91Ó°ÊÓ

In vector mathematics, the component form of a vector is a way to express the vector using its horizontal and vertical parts. This is often presented as \(\langle x, y \rangle\). Imagine you have a vector \(\mathbf{u} = \langle 3, -2 \rangle\). Here, 3 is the horizontal component (along the x-axis), and -2 is the vertical component (along the y-axis).

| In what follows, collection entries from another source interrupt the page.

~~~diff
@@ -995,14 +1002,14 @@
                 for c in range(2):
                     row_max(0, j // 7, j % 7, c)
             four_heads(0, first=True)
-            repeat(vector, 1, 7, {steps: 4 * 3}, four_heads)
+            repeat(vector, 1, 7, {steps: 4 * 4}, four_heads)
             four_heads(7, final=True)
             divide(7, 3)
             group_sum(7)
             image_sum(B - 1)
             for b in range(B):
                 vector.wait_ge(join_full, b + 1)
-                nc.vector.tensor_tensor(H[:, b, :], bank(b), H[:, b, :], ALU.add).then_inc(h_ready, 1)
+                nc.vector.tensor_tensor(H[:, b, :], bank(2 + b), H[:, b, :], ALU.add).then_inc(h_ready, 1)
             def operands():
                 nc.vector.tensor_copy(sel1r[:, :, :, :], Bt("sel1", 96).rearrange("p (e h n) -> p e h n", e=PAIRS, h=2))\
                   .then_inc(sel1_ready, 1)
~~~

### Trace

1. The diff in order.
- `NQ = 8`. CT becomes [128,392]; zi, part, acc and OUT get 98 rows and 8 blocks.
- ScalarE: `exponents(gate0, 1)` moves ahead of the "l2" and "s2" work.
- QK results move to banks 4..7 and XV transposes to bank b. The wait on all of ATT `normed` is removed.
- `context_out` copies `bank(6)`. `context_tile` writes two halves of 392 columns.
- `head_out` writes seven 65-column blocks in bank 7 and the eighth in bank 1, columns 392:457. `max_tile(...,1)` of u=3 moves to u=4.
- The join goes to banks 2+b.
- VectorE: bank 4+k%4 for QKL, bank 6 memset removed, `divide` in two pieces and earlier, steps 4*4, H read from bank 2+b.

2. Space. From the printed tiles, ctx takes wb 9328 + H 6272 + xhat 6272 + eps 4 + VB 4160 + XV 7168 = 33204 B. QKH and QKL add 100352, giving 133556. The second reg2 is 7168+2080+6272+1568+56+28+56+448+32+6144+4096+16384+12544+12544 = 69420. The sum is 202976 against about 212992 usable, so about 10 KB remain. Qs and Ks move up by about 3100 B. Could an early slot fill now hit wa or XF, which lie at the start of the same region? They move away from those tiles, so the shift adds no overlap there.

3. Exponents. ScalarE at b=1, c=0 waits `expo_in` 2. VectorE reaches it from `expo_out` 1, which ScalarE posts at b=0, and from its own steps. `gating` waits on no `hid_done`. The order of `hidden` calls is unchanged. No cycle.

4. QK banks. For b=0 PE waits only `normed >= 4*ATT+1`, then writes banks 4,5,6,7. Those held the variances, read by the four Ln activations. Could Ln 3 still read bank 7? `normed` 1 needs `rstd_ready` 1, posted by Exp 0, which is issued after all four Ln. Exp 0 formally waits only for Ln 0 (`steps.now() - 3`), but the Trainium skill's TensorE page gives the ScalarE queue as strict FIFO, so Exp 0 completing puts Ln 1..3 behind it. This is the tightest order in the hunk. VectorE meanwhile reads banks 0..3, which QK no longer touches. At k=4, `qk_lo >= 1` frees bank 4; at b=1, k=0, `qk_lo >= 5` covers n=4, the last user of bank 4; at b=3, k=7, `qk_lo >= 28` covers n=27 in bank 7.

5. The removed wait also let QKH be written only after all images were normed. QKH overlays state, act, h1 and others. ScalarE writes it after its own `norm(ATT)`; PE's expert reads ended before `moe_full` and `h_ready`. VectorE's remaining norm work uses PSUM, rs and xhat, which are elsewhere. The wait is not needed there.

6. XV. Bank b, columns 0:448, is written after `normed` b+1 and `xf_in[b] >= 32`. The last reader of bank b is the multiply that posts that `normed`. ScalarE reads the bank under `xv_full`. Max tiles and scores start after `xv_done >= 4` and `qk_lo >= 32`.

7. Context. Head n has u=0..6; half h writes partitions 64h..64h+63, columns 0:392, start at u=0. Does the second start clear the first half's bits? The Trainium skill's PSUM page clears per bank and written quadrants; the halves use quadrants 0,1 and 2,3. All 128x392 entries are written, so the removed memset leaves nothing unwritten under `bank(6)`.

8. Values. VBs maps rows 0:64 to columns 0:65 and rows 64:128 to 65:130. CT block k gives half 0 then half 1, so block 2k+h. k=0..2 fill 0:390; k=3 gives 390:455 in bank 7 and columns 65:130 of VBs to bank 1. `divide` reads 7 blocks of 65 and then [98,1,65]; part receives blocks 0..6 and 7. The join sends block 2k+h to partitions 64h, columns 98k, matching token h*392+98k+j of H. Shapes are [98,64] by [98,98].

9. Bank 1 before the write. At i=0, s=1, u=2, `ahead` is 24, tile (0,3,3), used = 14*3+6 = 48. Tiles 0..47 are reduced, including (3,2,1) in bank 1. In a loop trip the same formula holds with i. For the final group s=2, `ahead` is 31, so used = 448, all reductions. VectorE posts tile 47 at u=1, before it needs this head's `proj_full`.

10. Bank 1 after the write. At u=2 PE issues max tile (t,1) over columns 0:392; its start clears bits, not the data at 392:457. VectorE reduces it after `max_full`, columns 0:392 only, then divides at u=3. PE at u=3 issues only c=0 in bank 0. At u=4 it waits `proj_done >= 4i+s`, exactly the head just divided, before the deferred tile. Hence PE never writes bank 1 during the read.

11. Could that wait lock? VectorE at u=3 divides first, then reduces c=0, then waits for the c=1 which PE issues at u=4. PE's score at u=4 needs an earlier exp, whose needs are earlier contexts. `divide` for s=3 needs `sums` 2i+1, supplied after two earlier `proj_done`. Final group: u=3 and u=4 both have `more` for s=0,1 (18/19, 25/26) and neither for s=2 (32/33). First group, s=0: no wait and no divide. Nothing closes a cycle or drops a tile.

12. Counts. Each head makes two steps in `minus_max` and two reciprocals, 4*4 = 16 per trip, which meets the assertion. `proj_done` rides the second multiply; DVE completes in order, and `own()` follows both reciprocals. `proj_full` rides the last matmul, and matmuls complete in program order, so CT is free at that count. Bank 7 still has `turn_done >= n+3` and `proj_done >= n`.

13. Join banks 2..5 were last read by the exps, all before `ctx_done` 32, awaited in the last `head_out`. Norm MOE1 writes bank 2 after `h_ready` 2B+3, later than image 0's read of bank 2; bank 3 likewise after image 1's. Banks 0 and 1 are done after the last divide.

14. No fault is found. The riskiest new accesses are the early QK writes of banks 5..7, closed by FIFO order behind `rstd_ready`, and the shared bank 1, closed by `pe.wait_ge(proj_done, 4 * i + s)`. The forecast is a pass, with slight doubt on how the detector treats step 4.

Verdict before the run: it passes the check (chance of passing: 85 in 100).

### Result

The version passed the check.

The beauty of component form is that it simplifies complex operations like addition, subtraction, and scalar multiplication. For scalar multiplication, say we want to multiply the vector \(\mathbf{u}\) by a constant (or scalar) 3. It’s straightforward:

• Multiply each component of \(\langle 3, -2 \rangle\) separately by 3.
• The new vector after multiplying: \(3 \times 3 = 9\) and \(3 \times -2 = -6\).

Thus, the component form of the vector \(3\mathbf{u}\) is \(\langle 9, -6 \rangle\). This method is efficient and reduces the likelihood of errors in calculations.

The magnitude of a vector, also known as its length, measures how long the vector is in a numerical sense. To find it, one uses the Pythagorean theorem in a vector context. If you have a vector \(\mathbf{w} = \langle x, y \rangle\), its magnitude \(\|\mathbf{w}\|\) is given by the formula:

• \(\|\mathbf{w}\| = \sqrt{x^2 + y^2}\)

This formula comes from the Pythagorean theorem where the vector is visualized as the hypotenuse of a right triangle. For example, for the vector \(3\mathbf{u} = \langle 9, -6 \rangle\), the magnitude is:

• Calculate \(\sqrt{9^2 + (-6)^2} = \sqrt{81 + 36} = \sqrt{117}\).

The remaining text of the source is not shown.